She also mentioned a case of a woman threatened by her ex-partner where police were sent to the wrong address, a man threatened with a knife where police were sent to the wrong town and a caller who rang as their mother and niece were being assaulted, but police were sent to the wrong location.

Responding to Davidson’s question, First Minister Nicola Sturgeon said that the all incidents were “serious and unacceptable” and that “one incident of the type that Ruth Davidson has cited is one too many”.

However, she highlighted that an HMICS report earlier this year had concluded that improvements had been made to Police Scotland call handling and that there was “no crisis” in police call handling.

Sturgeon also it was impossible to guarantee that no mistakes would ever be made.

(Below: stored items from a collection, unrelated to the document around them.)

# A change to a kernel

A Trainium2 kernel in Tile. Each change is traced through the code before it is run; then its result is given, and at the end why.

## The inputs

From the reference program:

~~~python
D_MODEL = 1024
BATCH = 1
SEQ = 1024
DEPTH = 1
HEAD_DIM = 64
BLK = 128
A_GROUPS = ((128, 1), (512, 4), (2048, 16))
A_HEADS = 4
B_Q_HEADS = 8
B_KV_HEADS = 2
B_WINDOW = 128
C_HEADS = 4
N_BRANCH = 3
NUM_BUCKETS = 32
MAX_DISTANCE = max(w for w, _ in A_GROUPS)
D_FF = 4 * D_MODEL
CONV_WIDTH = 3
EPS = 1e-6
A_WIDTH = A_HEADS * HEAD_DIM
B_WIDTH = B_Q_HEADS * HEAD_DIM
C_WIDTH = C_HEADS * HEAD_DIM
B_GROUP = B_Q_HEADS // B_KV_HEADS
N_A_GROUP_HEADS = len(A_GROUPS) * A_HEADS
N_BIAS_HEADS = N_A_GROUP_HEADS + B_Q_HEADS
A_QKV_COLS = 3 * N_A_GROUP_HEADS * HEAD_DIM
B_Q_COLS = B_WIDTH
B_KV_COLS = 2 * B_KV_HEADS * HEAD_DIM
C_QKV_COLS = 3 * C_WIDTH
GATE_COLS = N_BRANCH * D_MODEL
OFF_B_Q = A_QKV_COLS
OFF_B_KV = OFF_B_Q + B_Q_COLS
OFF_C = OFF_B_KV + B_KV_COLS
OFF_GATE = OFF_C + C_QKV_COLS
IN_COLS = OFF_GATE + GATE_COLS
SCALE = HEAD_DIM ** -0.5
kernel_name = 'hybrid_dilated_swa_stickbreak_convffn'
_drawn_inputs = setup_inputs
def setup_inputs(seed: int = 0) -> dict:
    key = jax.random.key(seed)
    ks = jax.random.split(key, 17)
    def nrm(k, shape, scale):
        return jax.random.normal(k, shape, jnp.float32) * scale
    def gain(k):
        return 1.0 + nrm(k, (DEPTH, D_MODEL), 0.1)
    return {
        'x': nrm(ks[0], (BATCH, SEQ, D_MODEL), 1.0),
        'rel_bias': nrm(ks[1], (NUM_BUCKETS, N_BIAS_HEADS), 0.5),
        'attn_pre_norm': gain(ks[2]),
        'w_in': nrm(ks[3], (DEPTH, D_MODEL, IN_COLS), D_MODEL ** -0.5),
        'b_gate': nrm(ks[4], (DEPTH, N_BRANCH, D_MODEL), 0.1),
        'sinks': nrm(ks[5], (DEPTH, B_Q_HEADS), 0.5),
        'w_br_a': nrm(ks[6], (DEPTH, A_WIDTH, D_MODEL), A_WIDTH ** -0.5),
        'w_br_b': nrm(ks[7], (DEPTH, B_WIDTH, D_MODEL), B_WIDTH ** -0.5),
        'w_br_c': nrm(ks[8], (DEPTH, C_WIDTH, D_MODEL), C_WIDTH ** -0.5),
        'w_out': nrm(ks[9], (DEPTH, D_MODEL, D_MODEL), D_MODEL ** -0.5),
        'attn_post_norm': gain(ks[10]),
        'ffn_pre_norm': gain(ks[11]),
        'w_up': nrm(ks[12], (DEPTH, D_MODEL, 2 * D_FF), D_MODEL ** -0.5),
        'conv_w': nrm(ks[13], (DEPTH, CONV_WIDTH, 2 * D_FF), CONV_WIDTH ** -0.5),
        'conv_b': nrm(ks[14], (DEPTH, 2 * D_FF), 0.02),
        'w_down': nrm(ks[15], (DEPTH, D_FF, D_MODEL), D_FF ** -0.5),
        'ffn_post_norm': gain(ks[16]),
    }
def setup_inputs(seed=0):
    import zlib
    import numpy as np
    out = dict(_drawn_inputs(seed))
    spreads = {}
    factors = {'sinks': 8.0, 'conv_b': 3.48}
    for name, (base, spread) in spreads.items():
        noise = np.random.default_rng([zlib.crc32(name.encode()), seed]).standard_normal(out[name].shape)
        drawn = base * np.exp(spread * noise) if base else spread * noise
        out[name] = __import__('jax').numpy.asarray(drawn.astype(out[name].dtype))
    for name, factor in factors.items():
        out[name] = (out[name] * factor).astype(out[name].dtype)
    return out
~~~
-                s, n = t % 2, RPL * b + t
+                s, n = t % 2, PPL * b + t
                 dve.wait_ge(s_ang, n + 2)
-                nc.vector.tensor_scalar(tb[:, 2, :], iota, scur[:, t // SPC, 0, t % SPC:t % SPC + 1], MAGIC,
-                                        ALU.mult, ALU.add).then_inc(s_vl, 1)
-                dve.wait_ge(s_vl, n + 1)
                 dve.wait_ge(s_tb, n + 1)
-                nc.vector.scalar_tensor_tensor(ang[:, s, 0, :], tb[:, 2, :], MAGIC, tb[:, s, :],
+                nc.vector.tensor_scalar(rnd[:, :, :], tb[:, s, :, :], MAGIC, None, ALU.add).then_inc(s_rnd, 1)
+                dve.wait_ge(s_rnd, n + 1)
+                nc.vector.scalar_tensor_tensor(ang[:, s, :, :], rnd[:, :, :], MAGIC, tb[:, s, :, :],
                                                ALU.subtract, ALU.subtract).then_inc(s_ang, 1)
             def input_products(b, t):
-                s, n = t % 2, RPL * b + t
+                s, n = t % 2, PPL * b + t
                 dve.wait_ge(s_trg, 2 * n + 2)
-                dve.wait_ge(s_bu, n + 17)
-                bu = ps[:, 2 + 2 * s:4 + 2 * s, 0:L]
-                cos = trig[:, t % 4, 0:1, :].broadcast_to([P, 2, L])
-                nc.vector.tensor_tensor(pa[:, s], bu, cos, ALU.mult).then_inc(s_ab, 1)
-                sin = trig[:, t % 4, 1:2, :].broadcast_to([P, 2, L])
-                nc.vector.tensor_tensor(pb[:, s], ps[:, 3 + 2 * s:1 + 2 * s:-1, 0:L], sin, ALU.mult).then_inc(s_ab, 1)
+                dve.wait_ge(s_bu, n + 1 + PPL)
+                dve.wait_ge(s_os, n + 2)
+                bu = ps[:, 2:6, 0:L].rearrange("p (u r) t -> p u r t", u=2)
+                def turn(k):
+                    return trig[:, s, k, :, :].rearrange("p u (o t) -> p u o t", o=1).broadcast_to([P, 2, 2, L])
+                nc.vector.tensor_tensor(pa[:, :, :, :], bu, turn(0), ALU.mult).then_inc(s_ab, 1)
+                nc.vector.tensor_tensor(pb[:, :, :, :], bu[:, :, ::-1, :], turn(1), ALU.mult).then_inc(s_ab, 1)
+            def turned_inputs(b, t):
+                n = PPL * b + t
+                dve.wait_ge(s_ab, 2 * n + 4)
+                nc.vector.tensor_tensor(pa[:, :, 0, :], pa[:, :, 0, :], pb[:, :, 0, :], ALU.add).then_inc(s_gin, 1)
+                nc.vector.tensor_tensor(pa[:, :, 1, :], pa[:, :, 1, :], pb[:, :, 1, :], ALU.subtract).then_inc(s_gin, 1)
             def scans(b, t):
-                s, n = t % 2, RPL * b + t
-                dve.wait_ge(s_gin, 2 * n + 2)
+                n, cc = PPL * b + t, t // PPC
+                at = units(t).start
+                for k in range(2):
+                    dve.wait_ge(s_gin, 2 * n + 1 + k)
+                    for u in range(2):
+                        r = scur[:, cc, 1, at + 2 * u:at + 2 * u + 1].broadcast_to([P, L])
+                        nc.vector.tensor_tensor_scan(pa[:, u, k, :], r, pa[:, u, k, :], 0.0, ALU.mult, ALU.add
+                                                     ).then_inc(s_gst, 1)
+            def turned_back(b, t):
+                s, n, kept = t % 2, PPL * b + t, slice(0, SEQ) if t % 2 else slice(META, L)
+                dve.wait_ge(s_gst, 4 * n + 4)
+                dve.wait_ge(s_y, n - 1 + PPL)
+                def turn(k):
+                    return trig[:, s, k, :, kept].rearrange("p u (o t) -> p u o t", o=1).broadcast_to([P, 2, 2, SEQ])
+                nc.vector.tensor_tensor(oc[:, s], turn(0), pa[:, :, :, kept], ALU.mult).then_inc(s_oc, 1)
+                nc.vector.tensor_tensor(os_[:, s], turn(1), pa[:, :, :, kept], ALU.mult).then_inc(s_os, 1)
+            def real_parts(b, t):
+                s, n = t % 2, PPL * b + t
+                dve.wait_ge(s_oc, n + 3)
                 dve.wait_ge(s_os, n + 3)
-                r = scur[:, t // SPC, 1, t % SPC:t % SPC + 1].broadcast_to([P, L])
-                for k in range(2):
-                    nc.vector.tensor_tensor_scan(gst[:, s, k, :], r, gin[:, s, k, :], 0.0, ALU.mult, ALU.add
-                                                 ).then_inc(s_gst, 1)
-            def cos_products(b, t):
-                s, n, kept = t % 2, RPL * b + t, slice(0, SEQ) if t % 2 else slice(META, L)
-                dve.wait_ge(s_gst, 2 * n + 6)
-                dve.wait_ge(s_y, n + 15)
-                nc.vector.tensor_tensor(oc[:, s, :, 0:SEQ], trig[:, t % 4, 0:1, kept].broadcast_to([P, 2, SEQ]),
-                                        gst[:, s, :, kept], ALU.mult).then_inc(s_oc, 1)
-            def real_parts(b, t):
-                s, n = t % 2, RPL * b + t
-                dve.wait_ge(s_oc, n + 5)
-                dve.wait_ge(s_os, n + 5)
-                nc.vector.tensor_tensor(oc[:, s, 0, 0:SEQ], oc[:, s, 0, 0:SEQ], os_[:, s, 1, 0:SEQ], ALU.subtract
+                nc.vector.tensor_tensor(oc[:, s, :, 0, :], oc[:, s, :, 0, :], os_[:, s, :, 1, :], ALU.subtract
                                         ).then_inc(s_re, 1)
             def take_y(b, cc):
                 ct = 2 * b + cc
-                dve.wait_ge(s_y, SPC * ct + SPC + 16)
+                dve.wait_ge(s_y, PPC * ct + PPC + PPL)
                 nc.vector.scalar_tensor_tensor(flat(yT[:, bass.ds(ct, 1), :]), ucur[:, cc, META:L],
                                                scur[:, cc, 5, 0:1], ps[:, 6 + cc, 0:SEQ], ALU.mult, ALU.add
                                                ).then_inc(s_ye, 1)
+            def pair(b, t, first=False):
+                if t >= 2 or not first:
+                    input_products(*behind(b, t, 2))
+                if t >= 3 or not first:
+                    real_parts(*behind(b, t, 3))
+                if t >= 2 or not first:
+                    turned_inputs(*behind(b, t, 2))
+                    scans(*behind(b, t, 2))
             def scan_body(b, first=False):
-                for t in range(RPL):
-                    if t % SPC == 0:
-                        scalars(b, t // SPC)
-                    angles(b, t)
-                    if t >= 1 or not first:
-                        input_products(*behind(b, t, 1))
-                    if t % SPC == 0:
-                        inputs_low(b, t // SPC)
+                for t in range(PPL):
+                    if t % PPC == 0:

She said: “As First Minister, I would like nothing better than to stand here and be able to give an absolute categoric guarantee that, in a police system that handles 2.6 million calls every year, nothing will ever go wrong, but no country on the face of this planet has a government that can stand up and give such a categoric guarantee.

“However, we will continue to take all appropriate and necessary steps to make sure that the system that is in place is as robust as possible.”

This was echoed by Police Scotland Assistant Chief Constable Nelson Telfer and Calum Steele of the Scottish Police Federation on BBC Radio’s Good Morning Scotland.

Steele said the “problem, or the frequency, or the occasions, with which police officers get sent to the wrong address is not a new one” and that “despite the best efforts of all those who are involved, sometimes human beings make mistakes”.

Police had been sent to the wrong place under the old regional forces too, he said, calling it “somewhat opportunistic” to suggest the problems were a consequence of the creating the new centralised control rooms.

In a “tiny proportion of occasions” mistakes would happen and there was no system anywhere in the world that was infallible, he added.

Telfer noted that the errors amounted only 0.009 per cent of the 2.2 million emergency and non-emergency calls received by Police Scotland in a year and that the existence of a list of errors showed a lack of complacency over the issue because staff were now “confident in declaring mistakes and learning from them”.

Telfer said: “I don’t think the centralisation of call handling or any process we have put in place or any systems that we use to back that up have got anything to do with this.

"…When human beings are dealing with decision making, sometimes the decision making will be wrong, and we need to pick up on that and learn from it and move forward.

"I would love to operate in a perfect world, but there's always going to be that human factor and no-one lives in an error-free environment."

However, on the same programme, Scottish Conservative legal affairs spokesperson Gordon Lindhurst said this would be “cold comfort” for the people who had experienced the errors.